Michele Grandolfo Mercoledi, 28/05/2014 - Articolo pubblicato nel mensile NoiDonne di Giugno 2014
Le lamentazioni sulla difficoltà di applicazione della legge 194/78 raramente identificano specifiche responsabilità di ordine politico, amministrativo, dirigenziale ed esecutivo.
L’obiezione di coscienza viene assunta come fattore ostativo all’applicazione della legge senza entrare nel merito della valutazione delle risorse necessarie, umane, strutturali e infrastrutturali per l’esecuzione delle IVG, anche in termini di integrazione dei servizi impegnati nell’intero percorso, alla luce delle evidenze scientifiche riguardo le attività e le modalità operative raccomandate dal rapporto dell’OMS (http://apps.who.int/iris/bitstream/10665/70914/1/9789241548434_eng.pdf).
Riguardo le responsabilità politiche va ribadito che la legge indica esplicitamente la responsabilità del governo regionale nell’applicazione della legge stessa, poiché è lì che sono nominati i direttori generali delle ASL, da cui dipendono i presidi ospedalieri, i sevizi territoriali, i direttori generali delle aziende ospedaliere. Sono evidenti le catene di responsabilità politiche, amministrative e dirigenziali nell’assicurare un servizio pubblico, la cui interruzione è penalmente rilevante.
Per avere un’ idea delle risorse necessarie e della modalità di messa in rete dei servizi è utile quantificare quante IVG sono attese attualmente, in media, in un distretto di 100mila abitanti.
Le donne in età feconda sono circa il 25%, quindi 25mila; assumendo un tasso di abortività di 10 IVG per mille donne in età feconda, sono da attendersi circa 250 IVG/anno, cioè circa 5 IVG/settimana.
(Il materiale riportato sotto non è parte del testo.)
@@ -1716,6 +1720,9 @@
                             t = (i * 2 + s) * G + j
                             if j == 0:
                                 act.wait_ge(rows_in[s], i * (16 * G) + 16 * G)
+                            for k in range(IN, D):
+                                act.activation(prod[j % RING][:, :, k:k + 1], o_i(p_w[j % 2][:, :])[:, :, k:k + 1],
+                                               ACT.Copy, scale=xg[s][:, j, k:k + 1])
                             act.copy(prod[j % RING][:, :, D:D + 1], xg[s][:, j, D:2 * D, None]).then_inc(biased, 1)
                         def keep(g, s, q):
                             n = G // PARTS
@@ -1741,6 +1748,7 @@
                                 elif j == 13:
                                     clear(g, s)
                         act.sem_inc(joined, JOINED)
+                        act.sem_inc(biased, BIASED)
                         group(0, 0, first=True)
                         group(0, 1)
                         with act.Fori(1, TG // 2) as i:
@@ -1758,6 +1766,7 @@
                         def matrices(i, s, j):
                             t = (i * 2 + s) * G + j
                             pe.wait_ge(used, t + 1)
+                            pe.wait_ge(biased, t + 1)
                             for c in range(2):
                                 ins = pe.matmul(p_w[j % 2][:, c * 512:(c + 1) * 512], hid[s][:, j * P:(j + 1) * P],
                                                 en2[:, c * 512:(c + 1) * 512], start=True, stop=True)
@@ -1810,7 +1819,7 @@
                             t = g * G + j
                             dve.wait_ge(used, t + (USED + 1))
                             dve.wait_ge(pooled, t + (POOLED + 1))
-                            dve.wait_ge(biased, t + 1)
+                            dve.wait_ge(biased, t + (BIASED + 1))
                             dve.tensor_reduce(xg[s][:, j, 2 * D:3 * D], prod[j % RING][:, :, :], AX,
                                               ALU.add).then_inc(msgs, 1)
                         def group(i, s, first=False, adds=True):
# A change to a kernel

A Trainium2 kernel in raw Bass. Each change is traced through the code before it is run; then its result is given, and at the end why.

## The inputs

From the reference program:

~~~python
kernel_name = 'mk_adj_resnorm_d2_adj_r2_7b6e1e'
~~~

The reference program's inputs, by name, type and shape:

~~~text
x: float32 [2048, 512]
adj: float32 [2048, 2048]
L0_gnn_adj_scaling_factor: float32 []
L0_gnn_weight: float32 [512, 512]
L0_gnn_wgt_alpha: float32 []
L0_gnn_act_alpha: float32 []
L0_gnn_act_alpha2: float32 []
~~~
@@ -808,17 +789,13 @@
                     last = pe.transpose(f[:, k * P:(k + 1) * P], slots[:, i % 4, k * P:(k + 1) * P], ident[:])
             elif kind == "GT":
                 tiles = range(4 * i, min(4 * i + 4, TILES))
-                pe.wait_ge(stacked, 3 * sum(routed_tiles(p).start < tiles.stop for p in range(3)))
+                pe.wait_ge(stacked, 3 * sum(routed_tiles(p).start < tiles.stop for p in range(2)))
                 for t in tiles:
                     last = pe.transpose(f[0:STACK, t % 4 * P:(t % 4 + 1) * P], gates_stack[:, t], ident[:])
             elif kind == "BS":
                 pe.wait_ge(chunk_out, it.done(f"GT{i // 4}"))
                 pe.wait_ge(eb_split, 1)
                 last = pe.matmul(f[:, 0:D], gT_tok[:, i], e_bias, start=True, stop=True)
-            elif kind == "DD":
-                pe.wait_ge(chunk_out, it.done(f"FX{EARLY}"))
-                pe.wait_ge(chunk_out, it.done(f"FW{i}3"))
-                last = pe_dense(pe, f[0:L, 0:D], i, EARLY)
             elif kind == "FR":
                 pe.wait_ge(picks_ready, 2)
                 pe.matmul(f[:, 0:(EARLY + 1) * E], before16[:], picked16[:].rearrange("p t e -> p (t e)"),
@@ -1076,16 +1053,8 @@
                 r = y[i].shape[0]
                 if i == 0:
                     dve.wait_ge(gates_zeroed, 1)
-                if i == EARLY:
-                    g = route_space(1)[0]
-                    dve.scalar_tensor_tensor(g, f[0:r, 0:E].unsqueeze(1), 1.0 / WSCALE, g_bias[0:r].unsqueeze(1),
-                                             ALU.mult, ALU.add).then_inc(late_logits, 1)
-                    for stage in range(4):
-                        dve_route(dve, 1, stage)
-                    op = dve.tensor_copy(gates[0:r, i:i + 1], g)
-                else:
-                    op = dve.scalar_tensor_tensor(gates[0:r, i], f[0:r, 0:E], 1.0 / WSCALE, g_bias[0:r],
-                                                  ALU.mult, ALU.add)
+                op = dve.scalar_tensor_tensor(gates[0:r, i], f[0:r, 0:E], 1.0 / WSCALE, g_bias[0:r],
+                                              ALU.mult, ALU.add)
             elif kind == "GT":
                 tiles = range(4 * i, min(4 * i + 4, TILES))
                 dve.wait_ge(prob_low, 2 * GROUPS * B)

Alla luce delle evidenze scientifiche le IVG dovrebbero essere effettuate nella quasi totalità in anestesia locale per salvaguardare maggiormente la salute delle donne. In Italia oltre l’80% delle IVG vede il ricorso all’anestesia generale, nonostante la costante sollecitazione dell’Istituto Superiore di Sanità e delle relazioni ministeriali annuali almeno dal 1983 ad attenersi alle raccomandazioni internazionali. Oltre al danno per la salute sono evidentii maggiori impegni derivanti da tale inappropriatezza: dal maggior numero di analisi pre-IVG, all’impiego di risorse strutturali e professionali da condividere per altre attività, per le quali tali risorse sono indispensabili. Se l’obiezione di coscienza costituisce un limite, quella degli anestesisti non avrebbe implicazioni operative, se non in minima parte.
Se si facesse la scelta di indicare il consultorio familiare come luogo di prenotazione (anche uno per tutti, messi in rete), anche per assicurare una migliore applicazione della legge anche nel counselling post IVG, non dovrebbe essere una impresa titanica identificare le sedi ed assicurare le risorse necessarie per l’effettuazione delle IVG. Il ricorso all’intervento farmacologico, anche superando la restrizione a 7 settimane portando il limite a 9, come raccomandato, almeno un terzo delle IVG attese potrebbe essere effettuato con tale modalità, con una riduzione estrema dei carichi di lavoro ed è quindi da apprezzare la decisione della regione Toscana di individuare la sede consultoriale come più appropriata per tale alternativa. Infine, non dovrebbe essere difficile condividere le scelte con le donne, alla luce dei rischi e dei benefici in gioco, secondo il peso che le donne stesse danno loro, dopo valido counselling, che i consultori familiari possono fare meglio di altri servizi.